The ``scipy.stats`` subpackage aims to provide fundamental statistical
methods as might be covered in standard statistics texts such as Johnson's
"Miller & Freund's Probability and Statistics for Engineers", Sokal & Rohlf's
"Biometry", or Zar's "Biostatistical Analysis".  It does not seek to duplicate
the advanced functionality of downstream packages (e.g. StatsModels,
LinearModels, PyMC3); instead, it can provide a solid foundation on which
they can build.  (Note that these are rough guidelines, not strict rules.
"Advanced" is an ill-defined and subjective term, and "advanced" methods
may also be included in SciPy, especially if no other widely used and
well-supported package covers the topic.  Also note that *some* duplication
with downstream projects is inevitable and not necessarily a bad thing.)

The following improvements will help SciPy better serve this role.

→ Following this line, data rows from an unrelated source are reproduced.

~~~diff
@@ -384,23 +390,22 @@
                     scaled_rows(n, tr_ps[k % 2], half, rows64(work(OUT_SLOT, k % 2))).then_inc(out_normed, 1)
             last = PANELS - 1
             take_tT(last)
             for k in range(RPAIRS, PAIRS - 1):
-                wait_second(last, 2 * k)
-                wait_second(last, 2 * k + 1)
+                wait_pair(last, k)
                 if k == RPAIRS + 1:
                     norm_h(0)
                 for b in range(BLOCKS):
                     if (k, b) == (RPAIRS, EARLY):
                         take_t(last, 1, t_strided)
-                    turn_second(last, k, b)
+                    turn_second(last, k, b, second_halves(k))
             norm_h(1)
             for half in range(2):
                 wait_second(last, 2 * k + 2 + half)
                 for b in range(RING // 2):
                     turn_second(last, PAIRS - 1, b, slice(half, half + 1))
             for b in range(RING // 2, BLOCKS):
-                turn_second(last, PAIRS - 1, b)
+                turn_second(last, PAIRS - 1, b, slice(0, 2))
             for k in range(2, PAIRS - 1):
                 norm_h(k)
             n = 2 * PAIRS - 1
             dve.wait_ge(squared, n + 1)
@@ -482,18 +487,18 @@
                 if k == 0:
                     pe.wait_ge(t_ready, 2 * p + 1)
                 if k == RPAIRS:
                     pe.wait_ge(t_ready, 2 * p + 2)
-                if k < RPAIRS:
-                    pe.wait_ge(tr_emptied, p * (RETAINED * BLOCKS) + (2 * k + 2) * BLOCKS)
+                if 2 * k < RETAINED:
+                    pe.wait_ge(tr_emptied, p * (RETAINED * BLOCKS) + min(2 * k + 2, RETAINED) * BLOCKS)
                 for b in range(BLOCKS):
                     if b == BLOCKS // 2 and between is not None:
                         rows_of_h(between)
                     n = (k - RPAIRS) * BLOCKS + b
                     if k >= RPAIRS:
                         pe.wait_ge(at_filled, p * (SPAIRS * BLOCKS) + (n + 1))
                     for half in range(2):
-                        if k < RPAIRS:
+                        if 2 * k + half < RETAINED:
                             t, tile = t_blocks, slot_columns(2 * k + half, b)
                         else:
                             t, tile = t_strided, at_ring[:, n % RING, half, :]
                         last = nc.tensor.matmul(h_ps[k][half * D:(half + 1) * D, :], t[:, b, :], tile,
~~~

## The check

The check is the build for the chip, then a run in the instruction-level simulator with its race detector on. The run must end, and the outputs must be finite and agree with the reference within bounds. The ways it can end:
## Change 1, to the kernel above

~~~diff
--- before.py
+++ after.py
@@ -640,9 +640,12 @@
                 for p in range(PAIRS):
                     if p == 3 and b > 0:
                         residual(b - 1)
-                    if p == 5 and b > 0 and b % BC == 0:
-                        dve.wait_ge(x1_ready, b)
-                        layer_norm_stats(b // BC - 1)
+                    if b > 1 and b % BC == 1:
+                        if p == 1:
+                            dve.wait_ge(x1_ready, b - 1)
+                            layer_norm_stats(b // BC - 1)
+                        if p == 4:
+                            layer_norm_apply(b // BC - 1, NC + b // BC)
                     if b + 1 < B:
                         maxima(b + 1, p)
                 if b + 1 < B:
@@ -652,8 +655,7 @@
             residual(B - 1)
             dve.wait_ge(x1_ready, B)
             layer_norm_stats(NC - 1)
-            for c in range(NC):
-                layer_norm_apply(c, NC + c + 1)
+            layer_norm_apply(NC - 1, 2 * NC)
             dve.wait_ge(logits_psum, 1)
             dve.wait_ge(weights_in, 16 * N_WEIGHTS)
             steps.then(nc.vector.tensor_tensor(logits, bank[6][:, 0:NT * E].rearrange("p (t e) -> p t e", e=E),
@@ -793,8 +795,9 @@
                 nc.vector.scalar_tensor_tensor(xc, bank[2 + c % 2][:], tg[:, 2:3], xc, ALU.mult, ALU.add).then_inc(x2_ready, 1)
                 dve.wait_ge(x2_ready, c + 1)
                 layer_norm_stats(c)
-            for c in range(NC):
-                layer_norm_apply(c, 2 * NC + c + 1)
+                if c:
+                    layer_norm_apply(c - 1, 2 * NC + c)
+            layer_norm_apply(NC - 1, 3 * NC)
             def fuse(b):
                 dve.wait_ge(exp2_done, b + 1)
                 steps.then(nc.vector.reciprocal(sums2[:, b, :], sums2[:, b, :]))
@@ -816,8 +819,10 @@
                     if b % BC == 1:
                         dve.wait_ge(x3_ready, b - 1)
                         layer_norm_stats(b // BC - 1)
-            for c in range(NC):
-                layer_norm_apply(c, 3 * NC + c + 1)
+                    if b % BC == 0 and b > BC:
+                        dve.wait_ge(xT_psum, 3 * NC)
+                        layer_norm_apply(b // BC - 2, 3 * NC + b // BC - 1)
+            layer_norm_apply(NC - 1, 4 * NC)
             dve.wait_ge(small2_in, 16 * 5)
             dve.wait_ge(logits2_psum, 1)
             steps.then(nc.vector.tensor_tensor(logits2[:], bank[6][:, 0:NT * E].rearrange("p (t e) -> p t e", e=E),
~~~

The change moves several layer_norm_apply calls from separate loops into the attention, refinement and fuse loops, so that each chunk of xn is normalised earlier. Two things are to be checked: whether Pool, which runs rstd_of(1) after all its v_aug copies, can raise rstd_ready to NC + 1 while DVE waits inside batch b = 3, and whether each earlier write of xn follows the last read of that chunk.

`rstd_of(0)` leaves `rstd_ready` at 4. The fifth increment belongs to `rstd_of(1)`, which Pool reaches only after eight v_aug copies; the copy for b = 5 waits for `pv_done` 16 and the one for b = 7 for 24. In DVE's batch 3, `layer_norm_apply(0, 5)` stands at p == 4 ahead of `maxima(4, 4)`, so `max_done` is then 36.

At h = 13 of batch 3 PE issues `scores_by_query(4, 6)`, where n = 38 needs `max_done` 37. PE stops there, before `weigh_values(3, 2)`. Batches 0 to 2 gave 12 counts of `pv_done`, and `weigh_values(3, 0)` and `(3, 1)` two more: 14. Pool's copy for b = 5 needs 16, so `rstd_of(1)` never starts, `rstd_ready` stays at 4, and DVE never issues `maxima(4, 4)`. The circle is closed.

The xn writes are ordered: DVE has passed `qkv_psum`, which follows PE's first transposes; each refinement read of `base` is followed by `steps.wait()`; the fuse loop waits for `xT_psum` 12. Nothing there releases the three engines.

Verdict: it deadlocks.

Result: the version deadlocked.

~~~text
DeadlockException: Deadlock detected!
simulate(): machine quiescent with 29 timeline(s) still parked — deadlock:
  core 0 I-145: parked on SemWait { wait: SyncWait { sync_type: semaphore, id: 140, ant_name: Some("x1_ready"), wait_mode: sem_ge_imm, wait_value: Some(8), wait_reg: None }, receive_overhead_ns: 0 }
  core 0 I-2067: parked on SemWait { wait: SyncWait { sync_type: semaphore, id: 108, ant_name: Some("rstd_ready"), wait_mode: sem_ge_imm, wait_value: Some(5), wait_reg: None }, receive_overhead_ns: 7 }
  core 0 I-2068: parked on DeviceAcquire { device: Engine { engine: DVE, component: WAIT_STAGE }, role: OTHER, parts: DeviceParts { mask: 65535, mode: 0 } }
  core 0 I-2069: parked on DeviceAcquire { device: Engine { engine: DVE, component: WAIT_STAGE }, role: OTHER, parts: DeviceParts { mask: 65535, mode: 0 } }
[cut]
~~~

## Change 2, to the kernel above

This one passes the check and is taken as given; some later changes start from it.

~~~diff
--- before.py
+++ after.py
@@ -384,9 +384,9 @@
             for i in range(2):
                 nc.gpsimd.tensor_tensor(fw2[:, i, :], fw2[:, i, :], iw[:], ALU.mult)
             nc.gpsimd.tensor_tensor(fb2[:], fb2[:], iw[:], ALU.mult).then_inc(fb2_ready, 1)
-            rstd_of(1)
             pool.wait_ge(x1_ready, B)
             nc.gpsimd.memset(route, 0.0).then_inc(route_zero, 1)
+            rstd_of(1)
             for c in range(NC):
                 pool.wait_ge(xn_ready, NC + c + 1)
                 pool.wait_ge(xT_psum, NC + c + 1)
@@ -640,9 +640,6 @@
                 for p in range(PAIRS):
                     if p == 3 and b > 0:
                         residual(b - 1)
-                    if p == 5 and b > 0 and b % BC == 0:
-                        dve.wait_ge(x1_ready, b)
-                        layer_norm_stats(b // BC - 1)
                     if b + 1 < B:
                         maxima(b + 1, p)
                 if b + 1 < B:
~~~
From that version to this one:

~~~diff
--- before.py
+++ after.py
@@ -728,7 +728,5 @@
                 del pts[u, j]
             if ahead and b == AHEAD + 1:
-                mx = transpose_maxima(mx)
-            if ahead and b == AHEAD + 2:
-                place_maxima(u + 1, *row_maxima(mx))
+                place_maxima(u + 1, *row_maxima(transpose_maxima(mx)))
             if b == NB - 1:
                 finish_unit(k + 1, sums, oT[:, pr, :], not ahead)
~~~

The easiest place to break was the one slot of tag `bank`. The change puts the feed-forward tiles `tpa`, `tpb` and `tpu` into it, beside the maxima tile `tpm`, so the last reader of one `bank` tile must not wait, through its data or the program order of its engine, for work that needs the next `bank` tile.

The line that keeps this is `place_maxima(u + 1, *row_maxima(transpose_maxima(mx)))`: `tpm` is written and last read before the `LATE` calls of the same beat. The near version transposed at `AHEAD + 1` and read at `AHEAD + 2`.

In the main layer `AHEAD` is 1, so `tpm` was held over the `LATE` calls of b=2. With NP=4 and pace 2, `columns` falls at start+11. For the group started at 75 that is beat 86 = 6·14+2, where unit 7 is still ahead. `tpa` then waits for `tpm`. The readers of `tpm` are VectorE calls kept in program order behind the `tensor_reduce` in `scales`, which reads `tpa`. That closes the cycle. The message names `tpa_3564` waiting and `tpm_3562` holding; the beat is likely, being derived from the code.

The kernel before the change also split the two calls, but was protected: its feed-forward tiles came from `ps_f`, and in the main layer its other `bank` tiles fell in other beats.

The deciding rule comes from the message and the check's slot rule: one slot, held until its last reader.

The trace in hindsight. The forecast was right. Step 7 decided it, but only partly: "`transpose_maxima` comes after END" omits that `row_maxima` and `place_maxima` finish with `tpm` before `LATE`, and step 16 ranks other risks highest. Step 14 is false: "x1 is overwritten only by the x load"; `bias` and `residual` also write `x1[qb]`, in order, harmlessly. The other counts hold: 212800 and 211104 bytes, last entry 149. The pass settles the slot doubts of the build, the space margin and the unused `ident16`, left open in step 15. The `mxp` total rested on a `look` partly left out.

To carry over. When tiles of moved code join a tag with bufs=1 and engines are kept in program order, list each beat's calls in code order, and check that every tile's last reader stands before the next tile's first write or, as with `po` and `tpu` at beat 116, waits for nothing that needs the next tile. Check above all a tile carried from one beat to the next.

- Improve statistical tests: include methods for generating confidence
  intervals, and implement exact and randomized p-value calculations -
  considering the possibility of ties - where computationally feasible.
- Extend the new univariate distribution infrastructure, adding support
  for discrete distributions and circular continuous distributions.
  Add a selection of the most widely used statistical distributions
  under the new infrastructure, performing rigorous accuracy testing
  and documenting the results. Enable users to create custom distributions
  that leverage the new infrastructure.
- Improve the multivariate distribution infrastructure to ensure a
  consistent API, thorough testing, and complete documentation.
- Continue to make the APIs of functions more consistent, with standard
  support for batched calculations, NaN policies, and dtype preservation.